For starters, Group Policy preferences provides a much more open way of managing user and application authorities and permissions than the standard Group Policy settings method. Preferences, for example, will work with applications and operating system components that are "non-Group Policy aware," which will open a wider swath of Windows programs to Group Policy control.

Also, instead of using a somewhat cumbersome filtering mechanism, scripts, and queries to decide how Group Policy Objects (GPOs) are enforced at the user level, as the Group Policy settings method uses, the new Group Policy preferences method uses an "item-level targeting" mechanism that can be configured from a GUI. This should also reduce the number of GPO images that need to be maintained.

However, Group Policy preferences does not provide as strict an enforcement regimen as standard settings do--users can change settings initially set by the admin using preferences--so administrators will need to consider the two approaches carefully when configuring Active Directory settings for their new servers.

Group Policy also opens up to admins two powerful areas of Windows network automation that previously were unsupported via Group Policy or required cumbersome scripts to manage: Windows settings and Control Panel settings.

In the Windows settings category, Group Policy preferences allows administrators to automatically configure several types of settings on their users' computers, including: drive maps; environmental variables; files and folders; network shares, registry settings; and shortcuts.

On the Control Panel, preferences give administrators the capability to: define ODBC connections; enable or disable hardware devices; configure folder options; define "open with" associations for file name extensions; control file name extensions; define internet settings and network options, like VPNs; codify power options and power schemes; control printers; control regional options, control scheduled tasks, modify services; and modify the Start menu options.

Microsoft also announced that users will have two ways to obtain the Group Policy preferences technology.
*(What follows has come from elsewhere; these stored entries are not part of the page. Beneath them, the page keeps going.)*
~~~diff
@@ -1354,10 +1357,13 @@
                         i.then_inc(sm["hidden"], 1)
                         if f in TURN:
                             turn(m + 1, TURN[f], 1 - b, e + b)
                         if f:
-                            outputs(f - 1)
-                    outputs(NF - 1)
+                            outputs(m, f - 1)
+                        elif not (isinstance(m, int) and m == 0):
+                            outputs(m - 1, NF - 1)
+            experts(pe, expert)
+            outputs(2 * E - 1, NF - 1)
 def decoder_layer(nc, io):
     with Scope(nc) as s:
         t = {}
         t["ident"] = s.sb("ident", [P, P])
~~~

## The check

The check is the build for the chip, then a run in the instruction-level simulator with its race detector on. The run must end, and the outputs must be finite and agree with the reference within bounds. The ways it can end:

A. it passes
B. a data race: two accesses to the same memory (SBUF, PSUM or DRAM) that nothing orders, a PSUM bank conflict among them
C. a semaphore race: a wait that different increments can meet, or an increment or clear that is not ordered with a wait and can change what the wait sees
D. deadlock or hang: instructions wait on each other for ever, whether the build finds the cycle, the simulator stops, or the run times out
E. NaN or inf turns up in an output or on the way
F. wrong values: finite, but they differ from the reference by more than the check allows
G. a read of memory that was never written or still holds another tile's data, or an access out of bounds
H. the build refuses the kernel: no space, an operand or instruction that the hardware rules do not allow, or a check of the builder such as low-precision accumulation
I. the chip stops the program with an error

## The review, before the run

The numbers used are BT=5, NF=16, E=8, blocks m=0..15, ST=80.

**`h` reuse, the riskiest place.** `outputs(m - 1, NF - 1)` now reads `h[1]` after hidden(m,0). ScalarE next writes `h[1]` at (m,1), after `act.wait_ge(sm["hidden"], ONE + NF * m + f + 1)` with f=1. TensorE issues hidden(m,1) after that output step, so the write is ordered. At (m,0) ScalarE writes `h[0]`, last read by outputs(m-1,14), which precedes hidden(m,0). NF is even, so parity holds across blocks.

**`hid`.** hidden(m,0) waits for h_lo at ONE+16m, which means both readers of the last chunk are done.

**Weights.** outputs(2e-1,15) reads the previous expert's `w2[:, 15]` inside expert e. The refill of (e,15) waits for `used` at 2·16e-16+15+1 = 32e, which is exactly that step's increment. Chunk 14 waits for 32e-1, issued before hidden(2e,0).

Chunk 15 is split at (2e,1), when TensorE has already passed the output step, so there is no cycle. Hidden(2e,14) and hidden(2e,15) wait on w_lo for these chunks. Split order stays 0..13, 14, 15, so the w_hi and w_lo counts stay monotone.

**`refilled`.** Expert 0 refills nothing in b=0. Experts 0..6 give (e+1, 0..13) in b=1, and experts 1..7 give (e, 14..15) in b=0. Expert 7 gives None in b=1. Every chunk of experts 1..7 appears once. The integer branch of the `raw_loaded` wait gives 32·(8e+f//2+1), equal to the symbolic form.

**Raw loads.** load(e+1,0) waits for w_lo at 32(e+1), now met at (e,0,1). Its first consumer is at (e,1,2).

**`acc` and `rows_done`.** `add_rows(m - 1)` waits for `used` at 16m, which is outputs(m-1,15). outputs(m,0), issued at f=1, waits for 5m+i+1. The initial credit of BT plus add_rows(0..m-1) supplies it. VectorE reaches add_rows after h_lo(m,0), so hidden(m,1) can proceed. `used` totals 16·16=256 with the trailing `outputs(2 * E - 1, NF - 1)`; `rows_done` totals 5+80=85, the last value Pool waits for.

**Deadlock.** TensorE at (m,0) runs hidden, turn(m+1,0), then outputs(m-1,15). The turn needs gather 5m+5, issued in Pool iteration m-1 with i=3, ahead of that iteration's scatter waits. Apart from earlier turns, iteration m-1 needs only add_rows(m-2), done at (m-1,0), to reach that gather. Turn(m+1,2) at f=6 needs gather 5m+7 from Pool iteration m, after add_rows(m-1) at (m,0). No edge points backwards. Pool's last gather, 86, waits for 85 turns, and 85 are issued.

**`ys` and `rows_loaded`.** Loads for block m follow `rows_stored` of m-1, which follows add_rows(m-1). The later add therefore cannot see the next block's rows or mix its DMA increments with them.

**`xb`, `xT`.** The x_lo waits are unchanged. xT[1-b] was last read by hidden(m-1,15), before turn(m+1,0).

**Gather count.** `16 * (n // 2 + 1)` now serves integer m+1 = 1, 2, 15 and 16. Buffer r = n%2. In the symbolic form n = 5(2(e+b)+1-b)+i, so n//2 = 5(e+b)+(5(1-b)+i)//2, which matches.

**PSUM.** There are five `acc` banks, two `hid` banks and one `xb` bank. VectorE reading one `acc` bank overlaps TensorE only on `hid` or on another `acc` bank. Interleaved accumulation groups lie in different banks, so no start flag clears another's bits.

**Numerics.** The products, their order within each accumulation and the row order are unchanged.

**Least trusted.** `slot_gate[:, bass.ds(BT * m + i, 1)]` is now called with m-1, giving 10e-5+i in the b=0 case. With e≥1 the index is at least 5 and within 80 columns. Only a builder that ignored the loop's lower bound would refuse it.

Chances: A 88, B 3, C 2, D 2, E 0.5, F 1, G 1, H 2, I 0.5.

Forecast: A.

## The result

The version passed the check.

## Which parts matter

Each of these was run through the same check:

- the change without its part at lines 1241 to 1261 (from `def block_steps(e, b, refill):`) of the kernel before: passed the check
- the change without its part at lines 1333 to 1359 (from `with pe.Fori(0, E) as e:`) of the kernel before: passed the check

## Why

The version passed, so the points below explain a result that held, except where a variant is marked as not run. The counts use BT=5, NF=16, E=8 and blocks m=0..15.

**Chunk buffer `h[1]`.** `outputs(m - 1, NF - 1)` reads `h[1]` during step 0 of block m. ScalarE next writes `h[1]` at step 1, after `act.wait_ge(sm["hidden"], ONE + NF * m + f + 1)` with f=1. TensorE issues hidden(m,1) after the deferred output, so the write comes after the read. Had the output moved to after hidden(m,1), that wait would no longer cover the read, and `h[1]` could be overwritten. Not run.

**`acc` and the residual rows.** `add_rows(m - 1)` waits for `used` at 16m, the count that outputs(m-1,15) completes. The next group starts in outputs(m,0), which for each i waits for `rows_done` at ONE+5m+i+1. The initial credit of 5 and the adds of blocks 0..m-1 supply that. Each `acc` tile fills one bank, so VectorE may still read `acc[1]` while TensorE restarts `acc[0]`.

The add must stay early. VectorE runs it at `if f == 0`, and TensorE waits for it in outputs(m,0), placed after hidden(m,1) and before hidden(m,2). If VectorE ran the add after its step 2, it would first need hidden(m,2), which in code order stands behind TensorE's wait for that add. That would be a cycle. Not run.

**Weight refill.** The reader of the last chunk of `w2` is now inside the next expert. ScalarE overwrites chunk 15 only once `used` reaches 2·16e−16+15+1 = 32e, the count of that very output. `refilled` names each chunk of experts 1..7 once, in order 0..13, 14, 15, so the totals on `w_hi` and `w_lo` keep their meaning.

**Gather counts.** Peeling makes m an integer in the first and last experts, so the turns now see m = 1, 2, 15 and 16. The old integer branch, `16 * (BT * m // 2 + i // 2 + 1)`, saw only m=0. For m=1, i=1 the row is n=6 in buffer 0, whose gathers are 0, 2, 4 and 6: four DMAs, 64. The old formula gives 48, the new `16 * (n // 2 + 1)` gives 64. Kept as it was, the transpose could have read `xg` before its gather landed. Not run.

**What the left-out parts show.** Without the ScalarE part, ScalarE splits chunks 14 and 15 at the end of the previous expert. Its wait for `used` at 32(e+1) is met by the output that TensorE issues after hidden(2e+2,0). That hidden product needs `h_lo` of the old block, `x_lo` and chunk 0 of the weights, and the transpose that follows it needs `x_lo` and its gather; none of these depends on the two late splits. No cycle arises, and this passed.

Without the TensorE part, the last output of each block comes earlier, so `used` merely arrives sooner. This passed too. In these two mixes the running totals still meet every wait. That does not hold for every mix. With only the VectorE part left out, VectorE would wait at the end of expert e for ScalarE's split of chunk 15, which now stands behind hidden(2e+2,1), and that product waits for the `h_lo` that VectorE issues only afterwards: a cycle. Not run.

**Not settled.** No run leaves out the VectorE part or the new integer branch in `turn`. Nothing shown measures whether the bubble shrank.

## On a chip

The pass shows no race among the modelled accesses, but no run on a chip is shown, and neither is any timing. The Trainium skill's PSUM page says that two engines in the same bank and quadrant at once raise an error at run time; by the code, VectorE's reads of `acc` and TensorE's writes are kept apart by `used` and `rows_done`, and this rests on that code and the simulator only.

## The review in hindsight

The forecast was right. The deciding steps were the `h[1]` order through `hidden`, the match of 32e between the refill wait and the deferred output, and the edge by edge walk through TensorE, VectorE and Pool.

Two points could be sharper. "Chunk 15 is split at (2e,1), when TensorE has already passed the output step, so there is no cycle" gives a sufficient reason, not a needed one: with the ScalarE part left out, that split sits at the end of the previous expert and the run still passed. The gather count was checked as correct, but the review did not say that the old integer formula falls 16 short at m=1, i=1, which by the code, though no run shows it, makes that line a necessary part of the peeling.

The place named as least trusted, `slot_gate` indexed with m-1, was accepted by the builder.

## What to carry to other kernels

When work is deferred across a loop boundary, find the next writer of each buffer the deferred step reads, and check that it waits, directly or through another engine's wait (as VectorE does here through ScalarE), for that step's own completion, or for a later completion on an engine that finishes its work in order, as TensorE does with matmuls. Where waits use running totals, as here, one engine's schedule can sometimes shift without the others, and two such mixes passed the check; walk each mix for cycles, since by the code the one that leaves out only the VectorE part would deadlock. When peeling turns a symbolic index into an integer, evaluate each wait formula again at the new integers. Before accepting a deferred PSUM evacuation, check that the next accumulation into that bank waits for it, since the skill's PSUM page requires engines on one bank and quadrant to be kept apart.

They can get it by buying Windows Server 2008 when it goes on sale next year, or they can obtain the capabilities by buying a new product called Remote Server Administration Tools (RSAT), which is designed for managing Windows Vista, and will also work with Windows Server 2003. RSAT should be available about the same time as Windows Server 2008 goes on sale, Microsoft says.

Microsoft continues to sell separately other Group Policy products obtained from DesktopStandard, including the GPOVault software, which keeps track of changes made to Group Policy Objects (GPOs) as a plug-in to the GPMC. DesktopStandard's security tools were not included with the acquisition, and are available from a spin-off company formed last year called Beyond Trust.

Windows Server 2008 will be officially launched with several other products on February 27. However, it is expected to be released to manufacturing before that time.

Interested parties can go to www.microsoft.com/downloads/details.aspx?FamilyId=1087A498-40AD-46BA-9ADA-F32A58A94A85&displaylang=en to download a copy of Windows Server 2008 RC1.